Broken Crayons

By Peggy Wuenstel — One of the most important days of my life taught me that it is often what you do not see at first that is the greatest lesson of all.  I realized that I was a grown up when I learned to listen to children.

My two sons were three and five years old when I bought them their first Big Box of 64 Crayola crayons. They were entranced with the variety and sheer number of possibilities that the gift offered. We pulled each color out of the box, sorting, ordering, selecting our favorites. I’m a purple girl, where my boys lined up on the opposite sides of the red/blue debate. Just then, the telephone rang, and I left them with their new chest of colored treasure.

When I returned, only a few moments later, they had succeeded in breaking each and every one of the crayons in half. My first reaction was a hot flush of anger because they had destroyed what I had given them. To this day, I remember what happened next as a physical presence. I felt someone tugging at the back of my shirt, urging me to see what had just happened with new eyes. My faith tells me that it was a heavenly guide, urging me to listen to my better self. I took a deep breath, swallowed deeply, and sat down next to them on the playroom carpet.

I asked them why they had snapped the 64 sticks of color in half. Ryan, my five-year old, looked up into my face with shining eyes and the generous expression he has continued to show me in the succeeding quarter century.

He said with no fear of punishment, sense of guilt, or concern about my response, “Mom, you only bought one box and we wanted Nathan to have one of every color, too.”

My heart swelled with many emotions on that sunny afternoon. I felt pride in the giving hearts of my young sons, humility in the realization of how I almost reacted, and most of all, gratitude in the reminder that I received that day about the importance of listening.

In the years that have followed, in my roles as a mother, speech/language pathologist, conference presenter, and college instructor, I have told this story many times. It is a powerful reminder that we cannot assume that we know the meaning of words or actions unless we take the time to ask. It is an invitation to understand more deeply, participate more fully, and appreciate the joy that comes from taking the time to know each other beyond the surface. It is the revelation that the greatest lessons in life often come from the simplest sources.

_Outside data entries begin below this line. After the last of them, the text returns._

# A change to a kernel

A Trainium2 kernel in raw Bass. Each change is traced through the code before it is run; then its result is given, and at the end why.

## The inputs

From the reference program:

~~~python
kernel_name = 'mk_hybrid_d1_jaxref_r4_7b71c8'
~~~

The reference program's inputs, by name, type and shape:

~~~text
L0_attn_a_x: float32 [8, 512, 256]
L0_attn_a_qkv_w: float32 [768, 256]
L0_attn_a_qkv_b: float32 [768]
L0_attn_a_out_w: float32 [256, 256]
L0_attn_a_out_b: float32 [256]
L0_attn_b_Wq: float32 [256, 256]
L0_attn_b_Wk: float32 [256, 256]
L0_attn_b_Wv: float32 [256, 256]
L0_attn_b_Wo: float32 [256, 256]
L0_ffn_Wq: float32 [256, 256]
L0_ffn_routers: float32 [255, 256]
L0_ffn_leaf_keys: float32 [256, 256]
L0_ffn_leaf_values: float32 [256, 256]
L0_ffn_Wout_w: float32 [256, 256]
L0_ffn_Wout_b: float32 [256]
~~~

I keep a can of broken crayons in both my classroom and in my home to remind me everyday that sometimes it is the broken things that help us feel the most complete, and the way we color our own world that makes it truly beautiful.

2 Responses to “Broken Crayons”


  1. 1 Berni Xiong (sh-UNG) (@BerniXiong) October 18, 2011 at 7:53 pm

    Wow, absolutely beautiful. I couldn’t help but smile every few lines. Thank you for the inspiration. Something I really needed right now. I am grateful for your story and the fact that you posted it. 🙂

    Like

  2. 2 pwuenstel October 20, 2011 at 2:57 pm

    Thanx for taking the time to comment. I hope you can tell that I really enjoy the listening! Hope that things are looking up for you.